• Problem details: From the entries below, copy every line that holds the word "LDWEIGHTS".

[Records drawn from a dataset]
******************************

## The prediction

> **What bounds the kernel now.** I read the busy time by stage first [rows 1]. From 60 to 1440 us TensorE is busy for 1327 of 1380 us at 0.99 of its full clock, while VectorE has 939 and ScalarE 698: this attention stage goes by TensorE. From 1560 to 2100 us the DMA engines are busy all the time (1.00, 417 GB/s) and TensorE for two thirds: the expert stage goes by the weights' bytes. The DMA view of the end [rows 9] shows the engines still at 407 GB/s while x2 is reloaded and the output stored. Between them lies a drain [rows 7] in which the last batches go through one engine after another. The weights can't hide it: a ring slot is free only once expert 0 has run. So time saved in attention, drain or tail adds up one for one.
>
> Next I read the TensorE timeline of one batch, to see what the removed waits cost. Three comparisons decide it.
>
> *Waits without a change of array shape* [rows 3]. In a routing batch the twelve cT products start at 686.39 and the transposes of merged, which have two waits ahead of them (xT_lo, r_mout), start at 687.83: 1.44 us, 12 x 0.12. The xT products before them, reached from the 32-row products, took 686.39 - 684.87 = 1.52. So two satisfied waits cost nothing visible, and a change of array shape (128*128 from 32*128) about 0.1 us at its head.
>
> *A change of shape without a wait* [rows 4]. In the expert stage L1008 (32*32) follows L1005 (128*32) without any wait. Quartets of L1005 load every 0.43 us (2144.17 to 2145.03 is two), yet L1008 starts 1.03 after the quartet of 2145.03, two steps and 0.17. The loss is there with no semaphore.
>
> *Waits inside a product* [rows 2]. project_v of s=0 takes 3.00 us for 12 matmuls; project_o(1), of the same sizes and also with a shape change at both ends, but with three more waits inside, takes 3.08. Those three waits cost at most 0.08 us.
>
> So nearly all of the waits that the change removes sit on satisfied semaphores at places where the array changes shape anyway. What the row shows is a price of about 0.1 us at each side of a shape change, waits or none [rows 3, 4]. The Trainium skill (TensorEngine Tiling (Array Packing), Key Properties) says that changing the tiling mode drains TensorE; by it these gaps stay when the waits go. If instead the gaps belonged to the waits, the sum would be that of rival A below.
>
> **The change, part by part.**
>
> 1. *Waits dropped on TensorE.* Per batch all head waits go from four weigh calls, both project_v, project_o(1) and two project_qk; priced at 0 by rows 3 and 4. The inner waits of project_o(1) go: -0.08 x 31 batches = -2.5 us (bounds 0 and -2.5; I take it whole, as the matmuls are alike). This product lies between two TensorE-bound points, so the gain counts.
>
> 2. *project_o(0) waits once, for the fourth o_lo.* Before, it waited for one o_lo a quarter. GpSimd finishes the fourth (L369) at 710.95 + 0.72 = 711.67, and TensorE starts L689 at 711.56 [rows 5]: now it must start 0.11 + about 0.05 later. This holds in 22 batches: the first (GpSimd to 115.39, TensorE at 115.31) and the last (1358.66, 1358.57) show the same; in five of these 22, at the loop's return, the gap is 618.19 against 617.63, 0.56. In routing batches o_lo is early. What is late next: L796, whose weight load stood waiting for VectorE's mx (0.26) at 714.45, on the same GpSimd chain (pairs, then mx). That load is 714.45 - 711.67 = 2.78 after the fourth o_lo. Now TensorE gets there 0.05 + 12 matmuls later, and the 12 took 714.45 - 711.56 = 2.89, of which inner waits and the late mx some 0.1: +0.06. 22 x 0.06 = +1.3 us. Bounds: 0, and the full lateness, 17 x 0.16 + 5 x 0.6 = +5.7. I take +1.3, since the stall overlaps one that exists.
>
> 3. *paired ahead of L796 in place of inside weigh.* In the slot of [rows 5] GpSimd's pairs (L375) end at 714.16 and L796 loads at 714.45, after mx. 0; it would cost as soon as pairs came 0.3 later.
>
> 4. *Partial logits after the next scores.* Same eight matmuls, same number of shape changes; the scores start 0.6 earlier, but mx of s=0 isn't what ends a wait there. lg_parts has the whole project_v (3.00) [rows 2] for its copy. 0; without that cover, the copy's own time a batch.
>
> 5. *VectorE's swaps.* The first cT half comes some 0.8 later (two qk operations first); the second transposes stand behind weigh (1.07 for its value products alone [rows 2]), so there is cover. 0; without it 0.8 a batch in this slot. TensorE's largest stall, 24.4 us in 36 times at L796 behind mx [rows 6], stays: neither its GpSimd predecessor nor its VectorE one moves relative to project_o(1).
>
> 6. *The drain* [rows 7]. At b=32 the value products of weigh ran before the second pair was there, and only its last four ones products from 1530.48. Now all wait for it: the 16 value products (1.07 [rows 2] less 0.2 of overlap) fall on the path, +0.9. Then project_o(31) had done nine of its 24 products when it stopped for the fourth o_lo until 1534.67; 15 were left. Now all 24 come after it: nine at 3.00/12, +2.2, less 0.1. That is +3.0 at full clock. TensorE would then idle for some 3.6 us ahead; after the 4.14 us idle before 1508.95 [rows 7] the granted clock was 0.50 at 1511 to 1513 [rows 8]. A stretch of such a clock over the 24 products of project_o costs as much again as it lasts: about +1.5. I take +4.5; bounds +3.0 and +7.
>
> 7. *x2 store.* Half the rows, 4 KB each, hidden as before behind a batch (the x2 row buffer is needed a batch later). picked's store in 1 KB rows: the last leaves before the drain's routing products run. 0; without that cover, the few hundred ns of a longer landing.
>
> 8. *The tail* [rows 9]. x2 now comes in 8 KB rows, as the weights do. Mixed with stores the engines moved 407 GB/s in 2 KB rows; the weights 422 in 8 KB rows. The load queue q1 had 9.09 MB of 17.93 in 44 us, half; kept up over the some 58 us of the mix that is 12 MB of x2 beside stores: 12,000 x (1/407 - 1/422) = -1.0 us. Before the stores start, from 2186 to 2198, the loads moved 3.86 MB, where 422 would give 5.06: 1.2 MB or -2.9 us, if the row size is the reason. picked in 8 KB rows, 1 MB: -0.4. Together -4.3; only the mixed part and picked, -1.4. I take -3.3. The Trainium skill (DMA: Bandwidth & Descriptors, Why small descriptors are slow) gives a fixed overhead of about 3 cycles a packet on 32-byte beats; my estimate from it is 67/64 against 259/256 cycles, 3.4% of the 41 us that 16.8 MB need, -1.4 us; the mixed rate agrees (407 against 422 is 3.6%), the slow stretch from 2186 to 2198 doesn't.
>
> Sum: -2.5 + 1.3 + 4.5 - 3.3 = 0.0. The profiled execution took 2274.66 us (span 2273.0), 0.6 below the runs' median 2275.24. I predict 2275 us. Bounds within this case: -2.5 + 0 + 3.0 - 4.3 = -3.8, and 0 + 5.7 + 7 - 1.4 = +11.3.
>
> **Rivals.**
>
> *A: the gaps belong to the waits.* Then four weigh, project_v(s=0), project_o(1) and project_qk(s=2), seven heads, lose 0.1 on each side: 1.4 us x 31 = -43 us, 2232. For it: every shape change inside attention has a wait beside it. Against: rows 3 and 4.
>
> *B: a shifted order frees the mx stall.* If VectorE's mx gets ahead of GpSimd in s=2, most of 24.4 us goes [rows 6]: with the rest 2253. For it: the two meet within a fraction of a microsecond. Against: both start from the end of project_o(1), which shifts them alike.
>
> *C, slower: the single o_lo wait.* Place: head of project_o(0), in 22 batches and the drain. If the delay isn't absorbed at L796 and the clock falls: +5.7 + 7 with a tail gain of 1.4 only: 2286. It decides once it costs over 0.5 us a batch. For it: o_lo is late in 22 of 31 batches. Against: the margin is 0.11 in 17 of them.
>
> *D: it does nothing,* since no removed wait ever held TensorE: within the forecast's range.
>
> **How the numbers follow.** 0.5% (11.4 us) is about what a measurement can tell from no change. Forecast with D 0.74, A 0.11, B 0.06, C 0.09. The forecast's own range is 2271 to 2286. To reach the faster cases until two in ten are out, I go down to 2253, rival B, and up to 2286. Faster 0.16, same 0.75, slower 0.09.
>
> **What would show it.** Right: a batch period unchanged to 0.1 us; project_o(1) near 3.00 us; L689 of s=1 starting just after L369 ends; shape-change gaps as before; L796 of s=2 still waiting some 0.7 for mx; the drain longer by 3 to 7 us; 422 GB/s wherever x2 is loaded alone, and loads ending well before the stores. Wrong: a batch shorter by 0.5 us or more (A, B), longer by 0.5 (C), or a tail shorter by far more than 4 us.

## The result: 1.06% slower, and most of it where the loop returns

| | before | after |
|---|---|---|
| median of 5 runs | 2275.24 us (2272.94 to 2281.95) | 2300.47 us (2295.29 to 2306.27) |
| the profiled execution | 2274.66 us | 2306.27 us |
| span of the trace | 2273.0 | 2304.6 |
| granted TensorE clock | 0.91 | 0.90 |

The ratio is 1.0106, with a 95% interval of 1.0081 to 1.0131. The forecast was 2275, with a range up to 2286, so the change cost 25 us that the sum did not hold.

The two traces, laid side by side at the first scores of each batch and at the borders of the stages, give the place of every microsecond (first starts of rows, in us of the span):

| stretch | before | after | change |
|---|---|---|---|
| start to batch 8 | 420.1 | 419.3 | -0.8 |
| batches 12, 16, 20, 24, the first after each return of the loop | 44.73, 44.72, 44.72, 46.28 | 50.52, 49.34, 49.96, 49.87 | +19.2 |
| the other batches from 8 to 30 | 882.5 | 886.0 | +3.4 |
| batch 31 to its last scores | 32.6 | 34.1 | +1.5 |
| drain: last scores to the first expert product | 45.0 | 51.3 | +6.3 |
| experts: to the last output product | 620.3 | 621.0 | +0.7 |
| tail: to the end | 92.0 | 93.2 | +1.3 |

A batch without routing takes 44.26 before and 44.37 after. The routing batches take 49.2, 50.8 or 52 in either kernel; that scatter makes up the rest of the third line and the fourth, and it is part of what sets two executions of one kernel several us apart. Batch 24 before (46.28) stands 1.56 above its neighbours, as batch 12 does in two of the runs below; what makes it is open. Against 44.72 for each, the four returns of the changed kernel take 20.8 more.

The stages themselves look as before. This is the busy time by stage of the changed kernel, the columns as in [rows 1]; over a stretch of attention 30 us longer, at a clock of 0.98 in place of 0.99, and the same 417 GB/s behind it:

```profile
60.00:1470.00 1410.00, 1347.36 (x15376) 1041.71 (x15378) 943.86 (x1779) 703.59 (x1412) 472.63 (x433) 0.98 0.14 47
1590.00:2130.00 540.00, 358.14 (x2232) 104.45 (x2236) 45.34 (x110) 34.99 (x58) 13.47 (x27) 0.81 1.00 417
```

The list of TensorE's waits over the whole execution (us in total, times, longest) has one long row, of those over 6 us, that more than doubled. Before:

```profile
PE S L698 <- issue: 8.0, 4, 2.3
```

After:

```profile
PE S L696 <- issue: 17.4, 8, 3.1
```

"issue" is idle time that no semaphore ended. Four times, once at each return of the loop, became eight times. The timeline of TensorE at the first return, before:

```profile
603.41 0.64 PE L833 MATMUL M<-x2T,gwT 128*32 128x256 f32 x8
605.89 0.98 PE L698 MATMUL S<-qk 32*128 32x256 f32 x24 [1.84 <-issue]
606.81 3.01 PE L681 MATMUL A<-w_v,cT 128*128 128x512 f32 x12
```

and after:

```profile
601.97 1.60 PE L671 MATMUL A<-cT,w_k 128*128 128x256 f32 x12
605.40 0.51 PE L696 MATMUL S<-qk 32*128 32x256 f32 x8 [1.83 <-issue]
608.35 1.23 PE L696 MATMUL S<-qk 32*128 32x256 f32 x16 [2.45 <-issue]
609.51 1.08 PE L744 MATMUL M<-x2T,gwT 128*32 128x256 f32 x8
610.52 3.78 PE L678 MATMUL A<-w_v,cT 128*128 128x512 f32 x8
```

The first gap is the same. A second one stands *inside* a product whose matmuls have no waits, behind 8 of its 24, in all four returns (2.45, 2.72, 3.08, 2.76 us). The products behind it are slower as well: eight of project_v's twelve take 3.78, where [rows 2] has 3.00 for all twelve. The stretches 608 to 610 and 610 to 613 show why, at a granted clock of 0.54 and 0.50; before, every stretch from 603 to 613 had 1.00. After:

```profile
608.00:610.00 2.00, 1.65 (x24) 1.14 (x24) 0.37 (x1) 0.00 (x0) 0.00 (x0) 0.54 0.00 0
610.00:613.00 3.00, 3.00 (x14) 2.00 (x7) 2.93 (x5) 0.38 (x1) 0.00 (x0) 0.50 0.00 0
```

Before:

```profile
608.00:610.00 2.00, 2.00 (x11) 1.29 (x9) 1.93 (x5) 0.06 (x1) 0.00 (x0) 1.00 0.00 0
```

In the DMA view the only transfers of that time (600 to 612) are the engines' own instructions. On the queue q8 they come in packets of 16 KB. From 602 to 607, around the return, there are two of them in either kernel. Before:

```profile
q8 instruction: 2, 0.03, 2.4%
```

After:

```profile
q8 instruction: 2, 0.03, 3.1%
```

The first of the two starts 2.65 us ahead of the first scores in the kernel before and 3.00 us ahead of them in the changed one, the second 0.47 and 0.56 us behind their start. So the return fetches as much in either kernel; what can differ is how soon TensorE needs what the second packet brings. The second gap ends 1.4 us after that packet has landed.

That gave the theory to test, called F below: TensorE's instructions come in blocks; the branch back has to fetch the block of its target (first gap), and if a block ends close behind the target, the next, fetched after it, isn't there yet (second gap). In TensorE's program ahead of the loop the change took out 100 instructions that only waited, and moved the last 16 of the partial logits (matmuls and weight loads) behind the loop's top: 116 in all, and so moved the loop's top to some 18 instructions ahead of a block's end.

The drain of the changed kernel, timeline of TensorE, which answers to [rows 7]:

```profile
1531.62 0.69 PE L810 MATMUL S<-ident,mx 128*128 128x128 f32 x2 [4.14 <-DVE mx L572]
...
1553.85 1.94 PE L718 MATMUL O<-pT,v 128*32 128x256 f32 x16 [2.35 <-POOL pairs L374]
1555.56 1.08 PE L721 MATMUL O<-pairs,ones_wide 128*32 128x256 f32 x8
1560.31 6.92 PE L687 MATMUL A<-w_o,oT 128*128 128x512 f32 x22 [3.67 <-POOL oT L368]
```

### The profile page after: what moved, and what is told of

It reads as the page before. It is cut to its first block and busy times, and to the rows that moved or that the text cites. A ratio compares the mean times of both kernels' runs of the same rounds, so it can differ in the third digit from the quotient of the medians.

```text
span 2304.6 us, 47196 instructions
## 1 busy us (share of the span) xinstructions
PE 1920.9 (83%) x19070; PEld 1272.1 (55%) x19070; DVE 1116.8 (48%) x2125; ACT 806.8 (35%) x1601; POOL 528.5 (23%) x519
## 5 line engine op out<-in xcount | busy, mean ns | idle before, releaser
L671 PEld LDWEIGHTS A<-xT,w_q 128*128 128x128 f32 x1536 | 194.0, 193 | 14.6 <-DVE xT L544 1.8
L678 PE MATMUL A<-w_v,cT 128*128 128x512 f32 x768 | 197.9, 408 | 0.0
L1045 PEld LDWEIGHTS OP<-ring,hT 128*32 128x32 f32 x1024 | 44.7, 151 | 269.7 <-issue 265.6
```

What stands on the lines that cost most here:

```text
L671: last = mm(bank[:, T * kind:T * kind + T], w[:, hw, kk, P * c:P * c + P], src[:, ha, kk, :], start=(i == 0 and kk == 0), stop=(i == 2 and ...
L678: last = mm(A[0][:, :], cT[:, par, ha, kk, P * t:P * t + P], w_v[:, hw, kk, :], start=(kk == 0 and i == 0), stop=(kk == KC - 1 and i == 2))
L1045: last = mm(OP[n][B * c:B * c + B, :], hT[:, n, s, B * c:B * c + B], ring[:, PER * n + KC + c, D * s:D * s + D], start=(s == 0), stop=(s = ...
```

******************************

• The completed task:
L671 PEld LDWEIGHTS A<-xT,w_q 128*128 128x128 f32 x1536 | 194.0, 193 | 14.6 <-DVE xT L544 1.8
L1045 PEld LDWEIGHTS OP<-ring,hT 128*32 128x32 f32 x1024 | 44.7, 151 | 269.7 <-issue 265.6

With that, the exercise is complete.